Le registre des délinquants sexuels est inconstitutionnel dans certaines régions : CSC
La Cour suprême du Canada a annulé certaines parties du registre national des délinquants sexuels.
Dans un arrêt rendu vendredi, la Cour suprême du Canada a déclaré que l’enregistrement obligatoire de tous les délinquants sexuels ayant fait l’objet de plus d’une condamnation allait trop loin et que le fait de maintenir les délinquants dans le registre pour le reste de leur vie violait la Constitution.
« Bien que l’enregistrement obligatoire présente l’attrait de la simplicité et de la facilité, la commodité d’exiger que chaque délinquant sexuel s’enregistre ne le rend pas constitutionnel », a écrit la Cour dans une décision majoritaire.
La décision concerne la condamnation d’Eugene Ndhlovu, qui a plaidé coupable en 2015 pour les agressions sexuelles de deux femmes en 2011.
Le tribunal a entendu que Ndhlovu, qui avait 19 ans à l’époque, a été amené à une fête annoncée par une annonce sexuellement explicite sur Facebook. Il a touché une femme sur les fesses et une autre dans son vagin.
Il a plaidé coupable et a été condamné à six mois de prison et à trois ans de probation, qu’il a purgés.
En vertu des modifications apportées en 2011 au registre des délinquants sexuels, le nom de Ndhlovu aurait été ajouté de façon permanente à la liste sans que le juge ou la Couronne n’ait de pouvoir discrétionnaire.
Mais la juge de première instance a estimé que la Couronne n’avait présenté pratiquement aucune preuve démontrant que l’inscription obligatoire sur la liste facilitait les enquêtes policières sur les agressions sexuelles. La juge Andrea Moen a estimé que les avantages pour la société de l’inscription obligatoire sur la liste à vie ne justifiaient pas les impacts sur Ndhlovu, que les experts de la Couronne considéraient comme un risque minimal de récidive.
La décision de Moen a été annulée par la Cour d’appel de l’Alberta, mais confirmée par la Cour suprême.
La décision de vendredi indique que le registre n’est pas destiné à punir les contrevenants mais à faciliter l’application de la loi. Elle a indiqué qu’il existe actuellement 27 infractions, dont la gravité varie considérablement, pour lesquelles les contrevenants doivent être inscrits au registre.

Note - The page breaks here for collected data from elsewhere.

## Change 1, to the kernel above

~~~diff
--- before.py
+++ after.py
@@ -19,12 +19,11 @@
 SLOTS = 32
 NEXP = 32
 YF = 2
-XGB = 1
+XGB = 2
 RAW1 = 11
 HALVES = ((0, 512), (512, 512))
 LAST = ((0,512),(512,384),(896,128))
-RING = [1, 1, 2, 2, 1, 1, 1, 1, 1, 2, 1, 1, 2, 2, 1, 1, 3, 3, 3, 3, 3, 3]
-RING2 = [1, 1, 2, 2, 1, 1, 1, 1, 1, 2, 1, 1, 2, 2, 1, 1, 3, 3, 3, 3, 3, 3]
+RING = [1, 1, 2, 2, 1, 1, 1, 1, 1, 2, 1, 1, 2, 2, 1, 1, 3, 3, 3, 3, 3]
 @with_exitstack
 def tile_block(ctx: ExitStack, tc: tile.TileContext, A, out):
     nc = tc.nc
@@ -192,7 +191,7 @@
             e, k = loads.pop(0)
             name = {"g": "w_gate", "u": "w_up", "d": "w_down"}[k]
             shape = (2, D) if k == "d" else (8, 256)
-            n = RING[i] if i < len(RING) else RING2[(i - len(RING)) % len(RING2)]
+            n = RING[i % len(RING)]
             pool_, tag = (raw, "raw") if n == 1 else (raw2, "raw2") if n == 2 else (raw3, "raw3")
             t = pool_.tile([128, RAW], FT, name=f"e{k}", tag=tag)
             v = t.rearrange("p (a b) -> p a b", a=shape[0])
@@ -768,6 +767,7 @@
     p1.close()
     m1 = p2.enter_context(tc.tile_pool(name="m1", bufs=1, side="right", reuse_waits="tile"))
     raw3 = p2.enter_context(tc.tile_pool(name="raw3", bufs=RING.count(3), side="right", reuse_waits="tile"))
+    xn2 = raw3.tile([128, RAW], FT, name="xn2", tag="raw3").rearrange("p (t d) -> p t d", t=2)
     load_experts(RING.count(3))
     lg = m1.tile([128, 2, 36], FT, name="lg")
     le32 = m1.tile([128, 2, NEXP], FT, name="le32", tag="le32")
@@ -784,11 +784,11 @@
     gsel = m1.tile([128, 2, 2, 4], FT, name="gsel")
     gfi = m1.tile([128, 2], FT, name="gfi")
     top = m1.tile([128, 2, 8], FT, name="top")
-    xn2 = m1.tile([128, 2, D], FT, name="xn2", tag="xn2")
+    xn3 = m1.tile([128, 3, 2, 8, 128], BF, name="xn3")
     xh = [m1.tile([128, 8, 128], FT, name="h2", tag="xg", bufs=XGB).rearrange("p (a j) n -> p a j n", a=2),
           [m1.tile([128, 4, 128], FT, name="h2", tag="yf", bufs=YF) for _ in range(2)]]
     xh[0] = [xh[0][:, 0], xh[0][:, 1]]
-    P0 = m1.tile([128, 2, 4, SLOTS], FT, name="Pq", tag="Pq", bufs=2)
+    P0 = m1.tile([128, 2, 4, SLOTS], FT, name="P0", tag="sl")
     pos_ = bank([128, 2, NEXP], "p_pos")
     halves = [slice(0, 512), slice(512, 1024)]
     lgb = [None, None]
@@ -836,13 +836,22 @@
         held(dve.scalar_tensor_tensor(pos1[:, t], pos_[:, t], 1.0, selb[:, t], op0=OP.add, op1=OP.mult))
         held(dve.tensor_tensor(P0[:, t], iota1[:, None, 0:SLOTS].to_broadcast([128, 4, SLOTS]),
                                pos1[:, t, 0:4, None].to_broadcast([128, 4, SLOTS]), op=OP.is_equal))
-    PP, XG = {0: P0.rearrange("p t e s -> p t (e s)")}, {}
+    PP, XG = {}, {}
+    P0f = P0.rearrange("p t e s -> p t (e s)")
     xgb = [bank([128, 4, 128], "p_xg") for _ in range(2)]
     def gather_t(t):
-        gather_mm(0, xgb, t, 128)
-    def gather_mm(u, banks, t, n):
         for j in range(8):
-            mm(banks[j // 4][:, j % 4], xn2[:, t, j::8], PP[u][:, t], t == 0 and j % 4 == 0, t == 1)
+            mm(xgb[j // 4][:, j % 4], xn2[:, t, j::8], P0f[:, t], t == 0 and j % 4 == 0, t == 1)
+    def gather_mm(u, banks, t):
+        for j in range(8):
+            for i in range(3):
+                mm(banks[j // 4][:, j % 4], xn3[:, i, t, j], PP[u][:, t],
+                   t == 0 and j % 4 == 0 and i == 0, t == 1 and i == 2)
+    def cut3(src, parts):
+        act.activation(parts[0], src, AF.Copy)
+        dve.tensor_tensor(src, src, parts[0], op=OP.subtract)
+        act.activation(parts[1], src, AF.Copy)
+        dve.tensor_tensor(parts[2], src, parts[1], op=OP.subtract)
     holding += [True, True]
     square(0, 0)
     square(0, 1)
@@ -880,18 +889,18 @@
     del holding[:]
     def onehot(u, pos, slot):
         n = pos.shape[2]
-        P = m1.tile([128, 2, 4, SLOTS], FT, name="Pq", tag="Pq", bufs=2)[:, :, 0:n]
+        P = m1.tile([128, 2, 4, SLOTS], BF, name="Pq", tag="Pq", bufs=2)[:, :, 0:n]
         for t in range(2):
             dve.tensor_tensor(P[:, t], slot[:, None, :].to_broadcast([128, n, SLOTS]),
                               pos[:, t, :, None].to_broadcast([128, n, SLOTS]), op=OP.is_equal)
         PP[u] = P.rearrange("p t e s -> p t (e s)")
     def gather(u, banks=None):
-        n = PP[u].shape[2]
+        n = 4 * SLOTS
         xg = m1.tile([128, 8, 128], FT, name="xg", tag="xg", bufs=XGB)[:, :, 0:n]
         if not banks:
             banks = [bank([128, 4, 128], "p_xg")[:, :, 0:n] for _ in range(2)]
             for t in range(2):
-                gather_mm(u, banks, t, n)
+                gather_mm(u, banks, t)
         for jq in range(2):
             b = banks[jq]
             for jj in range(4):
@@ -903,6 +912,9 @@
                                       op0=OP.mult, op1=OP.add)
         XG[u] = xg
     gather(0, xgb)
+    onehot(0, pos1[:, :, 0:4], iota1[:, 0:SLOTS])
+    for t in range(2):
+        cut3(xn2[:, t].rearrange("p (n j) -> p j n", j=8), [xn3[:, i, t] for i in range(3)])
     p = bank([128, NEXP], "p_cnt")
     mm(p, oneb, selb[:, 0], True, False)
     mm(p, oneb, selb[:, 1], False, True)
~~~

« (Le registre) a près de 20 ans », a écrit le tribunal. « Malgré sa longue existence, il y a peu ou pas de preuves concrètes de la mesure dans laquelle il aide la police dans la prévention et les enquêtes sur les infractions sexuelles. »
Dans le même temps, elle a estimé que l’impact de l’inscription au registre était grave.
Les délinquants doivent signaler à la police tout changement d’adresse, tout voyage ou l’obtention d’un permis de conduire ou d’un passeport. Ils peuvent être contactés par la police à tout moment. Il y a la stigmatisation qu’elle entraîne, ainsi que certaines preuves que le simple fait d’être inscrit sur la liste augmente le risque de récidive.
« L’impact d’une ordonnance (de registre) sur la liberté d’un délinquant ne peut qu’être qualifié de grave », a écrit la Cour.
Trois juges se sont dissociés de la majorité sur la constitutionnalité de l’inscription obligatoire, bien qu’ils aient convenu que l’inscription à vie ne pouvait être justifiée.
Les dissidents ont écrit qu’avant que l’inscription sur la liste ne soit rendue obligatoire, trop de juges refusaient d’exiger que les délinquants y soient inscrits, réduisant ainsi son efficacité.
Mais Elvis Iginla, l’avocat de Ndhlovu, a déclaré que la législation actuelle réduit l’utilité du registre en le diluant avec des délinquants à faible risque, comme son client.
« Nous n’avons aucun problème avec le fait qu’il y a un besoin d’un registre des délinquants sexuels », a-t-il dit. « Il est essentiel qu’il y en ait un.
« (Mais) il ne faut pas y inscrire des gens qui n’ont pas besoin d’y être ».
La Cour a donné au gouvernement fédéral un an pour réécrire sa législation avant que la clause sur l’inscription obligatoire soit annulée. L’obligation d’inscription à vie est immédiatement annulée.
La Cour a également exempté Ndhlovu de toute inscription sur la liste.
« Il est très reconnaissant », a déclaré Iginla.
Ndhlovu a un emploi et son casier judiciaire est vierge depuis sa condamnation, a ajouté Iginla.
« Il essaie d’aller de l’avant. Il ne croit pas qu’il mettra un jour quelqu’un en danger et il voulait avoir la chance de le prouver. »
Ce reportage de la Presse canadienne a été publié pour la première fois le 28 octobre 2022.